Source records
• • • • •

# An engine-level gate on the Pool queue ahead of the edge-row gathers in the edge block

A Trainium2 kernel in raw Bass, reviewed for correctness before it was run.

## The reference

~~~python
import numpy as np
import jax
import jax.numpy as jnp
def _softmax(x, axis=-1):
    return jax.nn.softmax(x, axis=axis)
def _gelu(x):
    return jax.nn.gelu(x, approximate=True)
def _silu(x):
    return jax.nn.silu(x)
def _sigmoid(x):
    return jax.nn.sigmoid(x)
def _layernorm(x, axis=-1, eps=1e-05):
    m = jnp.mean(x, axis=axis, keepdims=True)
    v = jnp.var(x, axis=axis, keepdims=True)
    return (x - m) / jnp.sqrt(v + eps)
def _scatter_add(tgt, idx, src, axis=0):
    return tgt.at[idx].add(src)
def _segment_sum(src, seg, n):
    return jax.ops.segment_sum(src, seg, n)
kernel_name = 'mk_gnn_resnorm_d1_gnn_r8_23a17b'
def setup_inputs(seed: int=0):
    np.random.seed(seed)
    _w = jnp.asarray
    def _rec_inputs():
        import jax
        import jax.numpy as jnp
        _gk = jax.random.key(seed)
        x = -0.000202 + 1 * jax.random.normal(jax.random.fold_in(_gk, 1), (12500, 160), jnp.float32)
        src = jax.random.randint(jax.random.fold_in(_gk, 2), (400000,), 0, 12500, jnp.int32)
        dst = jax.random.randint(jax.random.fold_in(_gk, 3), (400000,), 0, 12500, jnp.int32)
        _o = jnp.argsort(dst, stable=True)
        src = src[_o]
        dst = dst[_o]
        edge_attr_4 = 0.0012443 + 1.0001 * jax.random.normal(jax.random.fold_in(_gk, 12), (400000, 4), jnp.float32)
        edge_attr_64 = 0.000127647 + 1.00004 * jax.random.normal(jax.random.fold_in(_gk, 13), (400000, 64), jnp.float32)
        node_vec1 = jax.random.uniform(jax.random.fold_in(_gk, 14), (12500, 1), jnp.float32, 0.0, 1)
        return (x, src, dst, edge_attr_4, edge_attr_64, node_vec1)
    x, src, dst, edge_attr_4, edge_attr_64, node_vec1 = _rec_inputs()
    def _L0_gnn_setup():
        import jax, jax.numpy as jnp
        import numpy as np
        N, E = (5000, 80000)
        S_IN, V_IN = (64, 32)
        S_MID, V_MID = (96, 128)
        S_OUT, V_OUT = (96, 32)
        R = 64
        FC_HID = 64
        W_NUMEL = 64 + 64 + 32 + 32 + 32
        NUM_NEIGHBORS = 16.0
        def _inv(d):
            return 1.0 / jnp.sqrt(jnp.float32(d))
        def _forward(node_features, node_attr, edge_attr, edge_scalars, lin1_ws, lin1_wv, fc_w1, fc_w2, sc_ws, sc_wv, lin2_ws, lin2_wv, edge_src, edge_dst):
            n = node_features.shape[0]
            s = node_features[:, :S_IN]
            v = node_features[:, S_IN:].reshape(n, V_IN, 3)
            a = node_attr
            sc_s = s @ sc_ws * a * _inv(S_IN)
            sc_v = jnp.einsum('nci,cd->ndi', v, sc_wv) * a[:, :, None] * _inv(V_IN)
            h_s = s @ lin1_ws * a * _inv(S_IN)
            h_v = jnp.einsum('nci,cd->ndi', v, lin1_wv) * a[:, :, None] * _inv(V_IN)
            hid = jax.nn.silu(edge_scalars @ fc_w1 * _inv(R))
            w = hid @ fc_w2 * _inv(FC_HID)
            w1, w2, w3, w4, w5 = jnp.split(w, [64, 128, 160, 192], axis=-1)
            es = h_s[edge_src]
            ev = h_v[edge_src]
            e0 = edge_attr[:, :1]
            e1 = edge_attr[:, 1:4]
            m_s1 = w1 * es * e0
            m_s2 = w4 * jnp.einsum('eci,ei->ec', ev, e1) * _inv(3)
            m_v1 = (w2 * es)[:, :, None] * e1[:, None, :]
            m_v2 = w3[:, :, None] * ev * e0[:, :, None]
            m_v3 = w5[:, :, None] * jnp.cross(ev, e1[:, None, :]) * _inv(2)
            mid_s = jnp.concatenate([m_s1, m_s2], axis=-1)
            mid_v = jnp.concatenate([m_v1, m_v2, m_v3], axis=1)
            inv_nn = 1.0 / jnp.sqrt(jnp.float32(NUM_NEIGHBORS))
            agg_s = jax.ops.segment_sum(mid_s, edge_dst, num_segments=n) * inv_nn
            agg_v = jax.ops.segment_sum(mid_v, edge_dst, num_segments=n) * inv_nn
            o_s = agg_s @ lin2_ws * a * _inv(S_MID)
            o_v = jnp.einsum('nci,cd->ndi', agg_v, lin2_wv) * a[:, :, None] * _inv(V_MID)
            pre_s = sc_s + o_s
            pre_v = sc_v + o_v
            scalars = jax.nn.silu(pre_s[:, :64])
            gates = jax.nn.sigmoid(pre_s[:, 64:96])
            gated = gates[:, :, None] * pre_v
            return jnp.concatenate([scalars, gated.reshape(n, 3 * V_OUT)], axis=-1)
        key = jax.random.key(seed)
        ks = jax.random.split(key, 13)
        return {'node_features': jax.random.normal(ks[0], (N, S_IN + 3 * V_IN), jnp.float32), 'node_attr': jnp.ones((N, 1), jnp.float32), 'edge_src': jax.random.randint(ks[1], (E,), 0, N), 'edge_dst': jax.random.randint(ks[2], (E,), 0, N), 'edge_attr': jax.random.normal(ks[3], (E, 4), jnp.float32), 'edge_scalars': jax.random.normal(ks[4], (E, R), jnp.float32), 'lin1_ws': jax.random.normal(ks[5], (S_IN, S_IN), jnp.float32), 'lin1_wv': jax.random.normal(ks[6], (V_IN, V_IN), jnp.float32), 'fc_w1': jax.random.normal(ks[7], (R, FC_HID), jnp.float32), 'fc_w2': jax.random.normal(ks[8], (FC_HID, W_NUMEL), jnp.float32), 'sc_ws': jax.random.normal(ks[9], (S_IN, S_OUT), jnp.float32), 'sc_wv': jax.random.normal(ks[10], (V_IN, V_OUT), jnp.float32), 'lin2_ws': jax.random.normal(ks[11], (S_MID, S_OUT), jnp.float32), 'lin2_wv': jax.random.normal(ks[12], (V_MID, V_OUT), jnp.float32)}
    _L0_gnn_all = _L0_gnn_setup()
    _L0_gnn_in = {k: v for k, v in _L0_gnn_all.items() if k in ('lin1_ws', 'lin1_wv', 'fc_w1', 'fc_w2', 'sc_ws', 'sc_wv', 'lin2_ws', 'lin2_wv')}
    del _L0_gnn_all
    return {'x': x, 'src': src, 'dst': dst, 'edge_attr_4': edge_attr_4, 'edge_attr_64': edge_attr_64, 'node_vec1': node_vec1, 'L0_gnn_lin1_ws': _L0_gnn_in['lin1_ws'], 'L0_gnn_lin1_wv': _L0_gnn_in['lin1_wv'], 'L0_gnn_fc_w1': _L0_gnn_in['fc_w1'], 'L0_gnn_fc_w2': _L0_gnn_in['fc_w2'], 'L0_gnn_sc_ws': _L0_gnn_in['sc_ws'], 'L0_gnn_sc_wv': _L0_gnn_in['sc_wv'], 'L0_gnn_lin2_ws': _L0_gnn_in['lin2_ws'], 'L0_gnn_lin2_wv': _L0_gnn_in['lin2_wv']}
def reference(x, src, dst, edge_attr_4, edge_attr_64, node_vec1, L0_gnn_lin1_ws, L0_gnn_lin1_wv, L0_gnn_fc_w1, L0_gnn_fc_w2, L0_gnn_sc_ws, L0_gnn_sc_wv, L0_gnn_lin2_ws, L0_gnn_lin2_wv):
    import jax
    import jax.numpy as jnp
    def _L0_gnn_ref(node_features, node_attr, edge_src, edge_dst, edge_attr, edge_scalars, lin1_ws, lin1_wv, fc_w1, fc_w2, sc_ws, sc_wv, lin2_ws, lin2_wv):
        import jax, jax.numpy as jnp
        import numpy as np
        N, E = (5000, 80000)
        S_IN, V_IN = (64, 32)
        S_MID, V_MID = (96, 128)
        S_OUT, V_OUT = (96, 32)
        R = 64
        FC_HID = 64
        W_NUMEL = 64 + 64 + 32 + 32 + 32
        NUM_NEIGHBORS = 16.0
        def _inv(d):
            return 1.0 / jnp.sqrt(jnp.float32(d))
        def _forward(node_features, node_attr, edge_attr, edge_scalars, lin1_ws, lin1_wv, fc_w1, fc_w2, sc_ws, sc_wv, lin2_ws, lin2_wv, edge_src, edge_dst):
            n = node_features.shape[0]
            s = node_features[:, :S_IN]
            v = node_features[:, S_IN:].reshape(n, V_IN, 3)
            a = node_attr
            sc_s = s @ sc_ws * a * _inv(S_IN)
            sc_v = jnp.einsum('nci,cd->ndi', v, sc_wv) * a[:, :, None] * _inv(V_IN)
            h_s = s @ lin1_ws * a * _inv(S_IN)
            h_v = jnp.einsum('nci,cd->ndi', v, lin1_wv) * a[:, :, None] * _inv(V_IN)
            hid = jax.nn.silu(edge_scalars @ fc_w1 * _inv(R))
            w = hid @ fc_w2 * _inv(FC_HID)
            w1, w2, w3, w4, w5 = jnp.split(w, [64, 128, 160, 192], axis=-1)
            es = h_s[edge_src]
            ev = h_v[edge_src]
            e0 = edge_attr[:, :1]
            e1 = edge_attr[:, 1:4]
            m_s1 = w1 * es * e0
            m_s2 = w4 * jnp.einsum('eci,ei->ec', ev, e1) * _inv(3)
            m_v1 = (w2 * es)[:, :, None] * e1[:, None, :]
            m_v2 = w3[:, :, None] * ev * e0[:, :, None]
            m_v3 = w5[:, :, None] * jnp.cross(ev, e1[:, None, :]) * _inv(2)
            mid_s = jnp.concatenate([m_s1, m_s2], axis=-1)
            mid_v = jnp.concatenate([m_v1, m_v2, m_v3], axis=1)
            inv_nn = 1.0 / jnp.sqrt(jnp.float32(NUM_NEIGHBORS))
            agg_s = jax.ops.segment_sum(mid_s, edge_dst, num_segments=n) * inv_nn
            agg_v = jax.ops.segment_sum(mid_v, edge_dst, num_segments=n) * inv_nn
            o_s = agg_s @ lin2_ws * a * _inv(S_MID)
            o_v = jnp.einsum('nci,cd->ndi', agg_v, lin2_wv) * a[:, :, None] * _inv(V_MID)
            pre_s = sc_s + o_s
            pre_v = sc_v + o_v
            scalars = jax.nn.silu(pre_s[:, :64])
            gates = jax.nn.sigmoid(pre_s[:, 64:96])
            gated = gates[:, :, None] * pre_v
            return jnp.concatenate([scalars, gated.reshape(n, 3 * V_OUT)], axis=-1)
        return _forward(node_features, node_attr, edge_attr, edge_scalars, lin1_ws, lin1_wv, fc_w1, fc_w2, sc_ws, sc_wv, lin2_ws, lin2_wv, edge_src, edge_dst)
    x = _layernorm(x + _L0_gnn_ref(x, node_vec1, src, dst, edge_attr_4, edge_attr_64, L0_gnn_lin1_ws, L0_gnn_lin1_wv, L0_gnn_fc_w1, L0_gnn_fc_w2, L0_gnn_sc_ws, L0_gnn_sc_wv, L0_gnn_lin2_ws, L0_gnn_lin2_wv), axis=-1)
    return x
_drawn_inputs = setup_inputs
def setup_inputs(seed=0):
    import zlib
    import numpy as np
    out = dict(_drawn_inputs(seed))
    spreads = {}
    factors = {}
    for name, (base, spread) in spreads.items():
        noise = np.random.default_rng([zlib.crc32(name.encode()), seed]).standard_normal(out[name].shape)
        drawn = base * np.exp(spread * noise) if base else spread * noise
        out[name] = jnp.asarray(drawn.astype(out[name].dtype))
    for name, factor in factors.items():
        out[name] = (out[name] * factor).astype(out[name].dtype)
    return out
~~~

• • • • •

### About this exercise:
Scan the data above for the word "numpy". Copy every line in which it is found.

### The completed task:
import numpy as np
import jax.numpy as jnp
        import jax.numpy as jnp
        import jax, jax.numpy as jnp
        import numpy as np
    import jax.numpy as jnp
        import jax, jax.numpy as jnp
        import numpy as np
    import numpy as np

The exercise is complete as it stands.